# [Exercise]
From the line with "427.3, 308.7 us |" through the line with "clock 0.73 |", repeat the entries verbatim, both end lines included, and add nothing.

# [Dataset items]

--

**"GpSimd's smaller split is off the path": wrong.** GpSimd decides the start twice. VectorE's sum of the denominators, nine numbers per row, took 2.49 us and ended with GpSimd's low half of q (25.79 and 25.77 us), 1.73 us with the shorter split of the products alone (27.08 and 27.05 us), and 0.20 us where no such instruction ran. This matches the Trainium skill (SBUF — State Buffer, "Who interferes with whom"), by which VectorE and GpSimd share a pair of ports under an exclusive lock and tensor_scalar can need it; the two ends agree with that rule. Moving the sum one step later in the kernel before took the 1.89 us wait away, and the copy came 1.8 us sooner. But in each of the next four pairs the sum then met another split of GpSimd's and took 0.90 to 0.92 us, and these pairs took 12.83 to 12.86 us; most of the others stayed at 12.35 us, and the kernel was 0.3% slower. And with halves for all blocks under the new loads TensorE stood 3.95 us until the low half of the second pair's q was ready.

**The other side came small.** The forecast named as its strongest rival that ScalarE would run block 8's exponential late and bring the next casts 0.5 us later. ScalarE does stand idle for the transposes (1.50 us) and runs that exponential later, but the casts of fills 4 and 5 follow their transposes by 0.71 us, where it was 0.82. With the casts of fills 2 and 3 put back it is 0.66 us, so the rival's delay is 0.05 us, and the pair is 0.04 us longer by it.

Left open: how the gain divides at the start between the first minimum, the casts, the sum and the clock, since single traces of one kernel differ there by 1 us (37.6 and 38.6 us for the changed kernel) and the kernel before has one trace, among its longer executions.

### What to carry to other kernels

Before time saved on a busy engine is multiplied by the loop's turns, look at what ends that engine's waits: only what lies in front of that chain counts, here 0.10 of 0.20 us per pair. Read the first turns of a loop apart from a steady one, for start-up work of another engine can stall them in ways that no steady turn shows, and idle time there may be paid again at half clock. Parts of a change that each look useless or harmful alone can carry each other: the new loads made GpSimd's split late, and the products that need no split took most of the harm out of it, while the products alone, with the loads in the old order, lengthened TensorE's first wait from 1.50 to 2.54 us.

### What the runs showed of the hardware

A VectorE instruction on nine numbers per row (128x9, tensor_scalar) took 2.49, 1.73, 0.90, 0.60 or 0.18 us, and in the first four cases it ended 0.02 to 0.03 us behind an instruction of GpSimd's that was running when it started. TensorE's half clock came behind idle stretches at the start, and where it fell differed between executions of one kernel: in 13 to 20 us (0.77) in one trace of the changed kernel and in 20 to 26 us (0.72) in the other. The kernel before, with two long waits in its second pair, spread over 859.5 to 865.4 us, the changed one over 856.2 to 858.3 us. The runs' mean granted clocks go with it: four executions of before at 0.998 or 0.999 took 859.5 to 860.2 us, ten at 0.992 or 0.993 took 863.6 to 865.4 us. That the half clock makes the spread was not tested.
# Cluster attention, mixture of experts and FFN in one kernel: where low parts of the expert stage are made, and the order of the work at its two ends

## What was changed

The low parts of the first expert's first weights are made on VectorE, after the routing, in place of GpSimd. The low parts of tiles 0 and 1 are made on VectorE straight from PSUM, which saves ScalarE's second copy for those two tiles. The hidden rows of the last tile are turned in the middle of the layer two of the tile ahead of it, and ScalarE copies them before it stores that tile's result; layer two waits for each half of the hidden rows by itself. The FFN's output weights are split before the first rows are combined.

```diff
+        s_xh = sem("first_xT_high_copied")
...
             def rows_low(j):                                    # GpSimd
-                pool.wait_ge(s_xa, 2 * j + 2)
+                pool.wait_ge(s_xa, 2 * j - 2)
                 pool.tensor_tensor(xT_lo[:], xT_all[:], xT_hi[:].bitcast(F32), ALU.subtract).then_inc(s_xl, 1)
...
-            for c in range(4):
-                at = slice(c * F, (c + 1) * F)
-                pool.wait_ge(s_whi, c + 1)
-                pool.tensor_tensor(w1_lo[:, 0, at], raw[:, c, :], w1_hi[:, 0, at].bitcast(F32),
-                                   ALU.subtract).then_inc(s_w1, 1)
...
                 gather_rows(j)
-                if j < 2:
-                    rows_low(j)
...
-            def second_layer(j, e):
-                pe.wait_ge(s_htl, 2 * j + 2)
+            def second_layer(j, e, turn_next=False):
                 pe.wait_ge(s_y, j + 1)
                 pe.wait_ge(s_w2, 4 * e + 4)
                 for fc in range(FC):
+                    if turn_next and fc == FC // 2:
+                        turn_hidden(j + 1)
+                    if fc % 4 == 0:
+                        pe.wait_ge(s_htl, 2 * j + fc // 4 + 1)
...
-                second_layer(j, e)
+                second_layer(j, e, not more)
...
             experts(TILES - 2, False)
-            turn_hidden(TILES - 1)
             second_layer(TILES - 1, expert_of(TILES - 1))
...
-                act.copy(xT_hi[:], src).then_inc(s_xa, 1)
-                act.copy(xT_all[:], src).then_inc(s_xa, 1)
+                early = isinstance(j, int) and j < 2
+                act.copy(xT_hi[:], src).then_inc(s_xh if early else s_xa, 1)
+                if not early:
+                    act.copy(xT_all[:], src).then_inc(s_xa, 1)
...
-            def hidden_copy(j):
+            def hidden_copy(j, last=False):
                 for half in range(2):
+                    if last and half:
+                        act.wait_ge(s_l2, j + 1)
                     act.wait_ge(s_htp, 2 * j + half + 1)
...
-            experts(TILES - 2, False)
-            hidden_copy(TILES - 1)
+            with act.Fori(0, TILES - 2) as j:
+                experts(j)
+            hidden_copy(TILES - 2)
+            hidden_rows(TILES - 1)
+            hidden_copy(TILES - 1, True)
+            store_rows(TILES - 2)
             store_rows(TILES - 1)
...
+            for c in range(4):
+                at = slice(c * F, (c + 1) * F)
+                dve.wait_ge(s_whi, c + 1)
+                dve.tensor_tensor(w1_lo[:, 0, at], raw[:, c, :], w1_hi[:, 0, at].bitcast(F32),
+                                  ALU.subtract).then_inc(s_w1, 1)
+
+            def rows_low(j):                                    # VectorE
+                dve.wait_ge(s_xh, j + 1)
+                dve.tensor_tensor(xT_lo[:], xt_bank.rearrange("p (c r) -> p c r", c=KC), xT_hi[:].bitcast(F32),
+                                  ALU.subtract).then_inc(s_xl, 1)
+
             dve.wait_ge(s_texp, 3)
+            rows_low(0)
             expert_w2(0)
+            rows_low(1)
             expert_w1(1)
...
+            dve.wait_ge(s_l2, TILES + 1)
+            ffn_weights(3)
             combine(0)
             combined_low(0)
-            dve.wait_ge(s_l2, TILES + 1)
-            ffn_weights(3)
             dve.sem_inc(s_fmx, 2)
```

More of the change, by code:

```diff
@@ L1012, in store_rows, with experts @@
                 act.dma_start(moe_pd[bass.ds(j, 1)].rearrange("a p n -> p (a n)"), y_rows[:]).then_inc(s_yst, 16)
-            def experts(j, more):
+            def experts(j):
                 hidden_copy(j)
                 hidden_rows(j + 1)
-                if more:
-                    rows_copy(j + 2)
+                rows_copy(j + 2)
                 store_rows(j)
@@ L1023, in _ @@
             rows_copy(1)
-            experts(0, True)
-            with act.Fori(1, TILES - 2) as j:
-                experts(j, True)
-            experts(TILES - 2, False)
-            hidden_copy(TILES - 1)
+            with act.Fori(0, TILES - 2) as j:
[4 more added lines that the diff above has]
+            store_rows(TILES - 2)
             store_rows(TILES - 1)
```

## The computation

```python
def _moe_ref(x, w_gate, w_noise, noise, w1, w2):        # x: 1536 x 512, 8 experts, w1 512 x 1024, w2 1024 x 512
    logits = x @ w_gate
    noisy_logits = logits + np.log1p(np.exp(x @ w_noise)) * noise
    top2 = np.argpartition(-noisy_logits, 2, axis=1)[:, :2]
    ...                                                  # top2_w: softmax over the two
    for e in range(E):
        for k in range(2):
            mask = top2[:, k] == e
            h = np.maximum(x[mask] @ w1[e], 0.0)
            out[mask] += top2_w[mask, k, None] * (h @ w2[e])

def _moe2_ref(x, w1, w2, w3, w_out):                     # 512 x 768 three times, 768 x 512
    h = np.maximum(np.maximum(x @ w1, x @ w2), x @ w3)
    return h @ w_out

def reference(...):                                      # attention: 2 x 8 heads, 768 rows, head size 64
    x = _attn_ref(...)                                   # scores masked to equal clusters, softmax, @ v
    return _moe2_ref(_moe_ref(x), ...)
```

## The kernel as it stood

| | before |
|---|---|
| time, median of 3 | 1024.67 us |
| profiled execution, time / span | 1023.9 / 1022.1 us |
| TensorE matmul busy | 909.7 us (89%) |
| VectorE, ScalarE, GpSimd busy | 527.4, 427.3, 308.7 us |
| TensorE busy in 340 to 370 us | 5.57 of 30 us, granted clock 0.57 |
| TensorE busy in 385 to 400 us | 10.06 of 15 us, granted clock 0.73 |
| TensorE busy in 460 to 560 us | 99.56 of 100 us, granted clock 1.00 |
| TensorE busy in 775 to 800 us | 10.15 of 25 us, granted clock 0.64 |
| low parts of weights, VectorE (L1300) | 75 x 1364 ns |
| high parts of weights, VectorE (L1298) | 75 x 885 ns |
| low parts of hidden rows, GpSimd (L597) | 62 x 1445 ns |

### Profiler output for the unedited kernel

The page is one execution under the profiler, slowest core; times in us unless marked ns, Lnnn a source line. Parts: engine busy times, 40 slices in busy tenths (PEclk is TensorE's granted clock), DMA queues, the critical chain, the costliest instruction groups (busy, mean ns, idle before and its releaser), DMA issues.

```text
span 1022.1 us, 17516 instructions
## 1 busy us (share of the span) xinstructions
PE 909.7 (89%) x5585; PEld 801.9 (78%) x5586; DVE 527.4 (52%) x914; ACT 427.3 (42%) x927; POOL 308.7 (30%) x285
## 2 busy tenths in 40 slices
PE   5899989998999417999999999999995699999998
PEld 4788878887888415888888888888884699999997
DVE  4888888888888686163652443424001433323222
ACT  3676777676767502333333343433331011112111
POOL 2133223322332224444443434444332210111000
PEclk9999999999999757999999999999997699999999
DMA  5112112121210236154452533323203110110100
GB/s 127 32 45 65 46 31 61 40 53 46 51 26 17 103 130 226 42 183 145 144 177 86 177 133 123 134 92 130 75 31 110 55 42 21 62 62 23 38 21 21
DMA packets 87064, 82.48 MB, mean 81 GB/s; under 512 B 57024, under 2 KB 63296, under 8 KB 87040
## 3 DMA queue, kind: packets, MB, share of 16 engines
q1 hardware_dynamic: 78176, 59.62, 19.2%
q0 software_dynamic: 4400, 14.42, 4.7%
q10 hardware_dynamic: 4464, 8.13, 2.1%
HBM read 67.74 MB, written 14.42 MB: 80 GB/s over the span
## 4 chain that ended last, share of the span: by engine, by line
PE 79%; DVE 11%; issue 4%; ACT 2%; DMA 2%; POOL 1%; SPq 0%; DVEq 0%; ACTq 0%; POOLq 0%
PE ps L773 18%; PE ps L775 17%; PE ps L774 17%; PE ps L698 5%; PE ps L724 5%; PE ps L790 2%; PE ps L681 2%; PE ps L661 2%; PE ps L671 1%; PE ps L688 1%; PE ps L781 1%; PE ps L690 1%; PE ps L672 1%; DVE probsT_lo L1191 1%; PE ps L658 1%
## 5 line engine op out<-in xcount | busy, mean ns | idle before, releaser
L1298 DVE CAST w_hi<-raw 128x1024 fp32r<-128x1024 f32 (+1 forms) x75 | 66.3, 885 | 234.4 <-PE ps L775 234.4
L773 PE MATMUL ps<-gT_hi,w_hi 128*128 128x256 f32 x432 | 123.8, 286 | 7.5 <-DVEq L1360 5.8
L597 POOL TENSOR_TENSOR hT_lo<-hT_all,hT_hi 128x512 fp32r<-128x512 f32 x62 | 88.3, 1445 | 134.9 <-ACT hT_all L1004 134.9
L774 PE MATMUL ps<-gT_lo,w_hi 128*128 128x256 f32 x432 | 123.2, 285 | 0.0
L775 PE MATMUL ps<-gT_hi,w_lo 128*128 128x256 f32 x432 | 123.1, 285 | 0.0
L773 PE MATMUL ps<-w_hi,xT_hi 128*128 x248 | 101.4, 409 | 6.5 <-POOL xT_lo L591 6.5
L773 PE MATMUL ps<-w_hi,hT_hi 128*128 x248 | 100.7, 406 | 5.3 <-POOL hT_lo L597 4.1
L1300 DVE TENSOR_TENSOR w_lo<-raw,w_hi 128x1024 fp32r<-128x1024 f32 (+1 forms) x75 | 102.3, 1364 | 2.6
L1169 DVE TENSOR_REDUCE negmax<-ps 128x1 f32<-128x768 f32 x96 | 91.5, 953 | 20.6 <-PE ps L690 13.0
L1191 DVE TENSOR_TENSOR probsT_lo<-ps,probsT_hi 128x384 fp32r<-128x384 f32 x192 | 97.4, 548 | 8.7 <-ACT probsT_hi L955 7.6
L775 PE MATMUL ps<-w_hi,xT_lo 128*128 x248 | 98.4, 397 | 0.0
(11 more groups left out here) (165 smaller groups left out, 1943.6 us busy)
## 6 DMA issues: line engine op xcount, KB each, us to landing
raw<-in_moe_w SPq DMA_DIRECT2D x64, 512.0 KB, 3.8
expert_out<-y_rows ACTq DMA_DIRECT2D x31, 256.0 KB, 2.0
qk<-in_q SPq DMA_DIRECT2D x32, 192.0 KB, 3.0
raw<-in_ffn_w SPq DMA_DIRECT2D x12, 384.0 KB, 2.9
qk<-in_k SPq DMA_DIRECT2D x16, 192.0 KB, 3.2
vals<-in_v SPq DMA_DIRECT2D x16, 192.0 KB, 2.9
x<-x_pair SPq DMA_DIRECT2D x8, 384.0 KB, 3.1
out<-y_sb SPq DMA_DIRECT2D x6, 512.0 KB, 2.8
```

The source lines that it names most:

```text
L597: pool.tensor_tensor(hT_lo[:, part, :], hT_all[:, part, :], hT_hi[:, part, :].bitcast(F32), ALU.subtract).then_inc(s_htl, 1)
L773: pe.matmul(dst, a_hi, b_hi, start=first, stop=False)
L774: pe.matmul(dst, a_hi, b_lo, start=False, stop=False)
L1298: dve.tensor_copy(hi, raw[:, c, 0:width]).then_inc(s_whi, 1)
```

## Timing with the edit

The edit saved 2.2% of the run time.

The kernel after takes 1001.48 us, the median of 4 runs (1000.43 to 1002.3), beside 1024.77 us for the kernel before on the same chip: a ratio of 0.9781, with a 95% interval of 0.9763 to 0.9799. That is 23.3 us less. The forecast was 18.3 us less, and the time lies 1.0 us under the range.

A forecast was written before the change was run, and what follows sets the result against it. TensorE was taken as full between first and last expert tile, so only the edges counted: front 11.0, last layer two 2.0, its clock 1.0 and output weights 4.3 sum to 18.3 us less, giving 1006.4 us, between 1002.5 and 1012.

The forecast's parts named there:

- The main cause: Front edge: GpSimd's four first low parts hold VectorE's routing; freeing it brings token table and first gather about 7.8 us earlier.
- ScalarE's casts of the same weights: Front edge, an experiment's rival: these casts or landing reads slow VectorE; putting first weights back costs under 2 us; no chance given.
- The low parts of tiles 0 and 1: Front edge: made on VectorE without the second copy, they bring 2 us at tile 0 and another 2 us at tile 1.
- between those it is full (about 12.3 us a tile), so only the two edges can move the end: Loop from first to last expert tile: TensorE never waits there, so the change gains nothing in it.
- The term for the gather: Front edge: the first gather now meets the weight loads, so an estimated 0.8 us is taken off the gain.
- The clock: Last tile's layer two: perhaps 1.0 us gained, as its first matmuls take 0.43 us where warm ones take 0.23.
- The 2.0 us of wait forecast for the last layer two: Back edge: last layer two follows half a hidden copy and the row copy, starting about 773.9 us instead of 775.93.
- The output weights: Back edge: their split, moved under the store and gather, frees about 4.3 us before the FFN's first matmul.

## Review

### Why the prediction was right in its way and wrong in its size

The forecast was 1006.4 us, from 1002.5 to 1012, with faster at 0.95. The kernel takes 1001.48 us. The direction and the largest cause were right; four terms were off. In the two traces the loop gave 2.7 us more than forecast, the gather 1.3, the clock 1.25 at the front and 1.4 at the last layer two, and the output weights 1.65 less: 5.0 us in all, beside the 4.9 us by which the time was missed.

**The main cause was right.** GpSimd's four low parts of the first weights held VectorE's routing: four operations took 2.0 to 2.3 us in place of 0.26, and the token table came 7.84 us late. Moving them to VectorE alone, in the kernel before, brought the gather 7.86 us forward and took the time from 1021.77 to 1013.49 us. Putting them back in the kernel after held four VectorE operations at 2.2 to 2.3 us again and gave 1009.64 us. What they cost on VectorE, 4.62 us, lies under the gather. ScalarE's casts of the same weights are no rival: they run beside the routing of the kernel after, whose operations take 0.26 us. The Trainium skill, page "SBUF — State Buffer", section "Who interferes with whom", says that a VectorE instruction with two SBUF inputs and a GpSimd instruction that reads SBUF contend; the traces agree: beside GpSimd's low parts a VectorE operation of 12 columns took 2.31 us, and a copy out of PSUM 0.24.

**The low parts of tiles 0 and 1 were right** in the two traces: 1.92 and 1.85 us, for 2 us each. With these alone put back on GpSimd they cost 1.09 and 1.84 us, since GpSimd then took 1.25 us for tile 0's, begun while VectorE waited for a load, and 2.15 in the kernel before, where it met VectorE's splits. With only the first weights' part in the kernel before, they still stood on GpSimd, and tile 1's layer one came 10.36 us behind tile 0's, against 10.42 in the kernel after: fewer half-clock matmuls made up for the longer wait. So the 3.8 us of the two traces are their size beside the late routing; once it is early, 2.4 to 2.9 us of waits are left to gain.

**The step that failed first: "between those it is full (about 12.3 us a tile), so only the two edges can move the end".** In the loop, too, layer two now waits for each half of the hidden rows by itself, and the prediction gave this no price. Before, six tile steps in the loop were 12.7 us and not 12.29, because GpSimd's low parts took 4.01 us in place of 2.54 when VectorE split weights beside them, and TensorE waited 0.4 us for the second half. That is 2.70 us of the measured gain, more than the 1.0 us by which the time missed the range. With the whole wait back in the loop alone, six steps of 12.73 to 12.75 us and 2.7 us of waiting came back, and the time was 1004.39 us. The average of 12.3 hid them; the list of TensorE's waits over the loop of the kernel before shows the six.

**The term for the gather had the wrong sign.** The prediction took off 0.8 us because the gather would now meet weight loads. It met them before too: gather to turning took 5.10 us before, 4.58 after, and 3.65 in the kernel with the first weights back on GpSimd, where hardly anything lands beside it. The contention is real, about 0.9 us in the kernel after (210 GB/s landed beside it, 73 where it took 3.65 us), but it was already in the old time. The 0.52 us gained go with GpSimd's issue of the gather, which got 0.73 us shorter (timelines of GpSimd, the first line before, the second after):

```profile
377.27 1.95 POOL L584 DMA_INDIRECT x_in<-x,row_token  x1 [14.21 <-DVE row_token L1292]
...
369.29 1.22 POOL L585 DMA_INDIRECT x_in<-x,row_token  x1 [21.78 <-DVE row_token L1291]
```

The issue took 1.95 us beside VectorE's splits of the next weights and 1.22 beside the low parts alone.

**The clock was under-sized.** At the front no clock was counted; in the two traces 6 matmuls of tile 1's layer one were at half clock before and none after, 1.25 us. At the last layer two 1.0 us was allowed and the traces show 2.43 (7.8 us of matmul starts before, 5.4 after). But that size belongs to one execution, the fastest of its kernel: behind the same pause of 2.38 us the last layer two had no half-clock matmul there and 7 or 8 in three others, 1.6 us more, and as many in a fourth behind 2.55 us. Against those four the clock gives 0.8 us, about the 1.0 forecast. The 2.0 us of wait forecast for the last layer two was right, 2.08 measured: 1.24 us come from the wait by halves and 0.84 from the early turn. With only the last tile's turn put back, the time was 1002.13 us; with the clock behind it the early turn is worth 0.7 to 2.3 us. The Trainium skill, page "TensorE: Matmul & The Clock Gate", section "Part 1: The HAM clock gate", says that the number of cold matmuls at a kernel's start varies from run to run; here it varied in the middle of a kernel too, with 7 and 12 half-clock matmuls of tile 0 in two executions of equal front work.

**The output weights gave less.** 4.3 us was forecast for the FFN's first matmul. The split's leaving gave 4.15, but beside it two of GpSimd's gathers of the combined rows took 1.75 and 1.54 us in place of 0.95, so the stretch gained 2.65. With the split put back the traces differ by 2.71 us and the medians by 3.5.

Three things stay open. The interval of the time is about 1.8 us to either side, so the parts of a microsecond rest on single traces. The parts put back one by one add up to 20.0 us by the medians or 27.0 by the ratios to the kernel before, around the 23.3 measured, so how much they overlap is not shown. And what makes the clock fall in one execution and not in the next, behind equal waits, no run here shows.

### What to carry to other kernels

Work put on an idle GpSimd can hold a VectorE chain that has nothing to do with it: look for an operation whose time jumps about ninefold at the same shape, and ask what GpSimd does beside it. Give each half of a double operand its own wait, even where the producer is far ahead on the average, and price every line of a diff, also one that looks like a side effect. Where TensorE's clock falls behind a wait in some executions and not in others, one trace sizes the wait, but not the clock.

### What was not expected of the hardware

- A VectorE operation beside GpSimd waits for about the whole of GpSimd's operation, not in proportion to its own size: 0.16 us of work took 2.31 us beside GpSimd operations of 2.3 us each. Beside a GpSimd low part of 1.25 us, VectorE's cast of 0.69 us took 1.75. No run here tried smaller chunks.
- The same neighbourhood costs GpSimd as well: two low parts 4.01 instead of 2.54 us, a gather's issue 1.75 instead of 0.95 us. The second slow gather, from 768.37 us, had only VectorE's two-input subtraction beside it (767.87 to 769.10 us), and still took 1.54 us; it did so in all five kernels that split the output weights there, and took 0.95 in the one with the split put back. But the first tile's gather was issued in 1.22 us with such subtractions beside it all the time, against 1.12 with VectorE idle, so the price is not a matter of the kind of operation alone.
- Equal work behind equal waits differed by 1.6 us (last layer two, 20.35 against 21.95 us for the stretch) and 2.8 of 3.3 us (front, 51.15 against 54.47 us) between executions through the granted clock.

--

# [Task solution]
| VectorE, ScalarE, GpSimd busy | 527.4, 427.3, 308.7 us |
| TensorE busy in 340 to 370 us | 5.57 of 30 us, granted clock 0.57 |
| TensorE busy in 385 to 400 us | 10.06 of 15 us, granted clock 0.73 |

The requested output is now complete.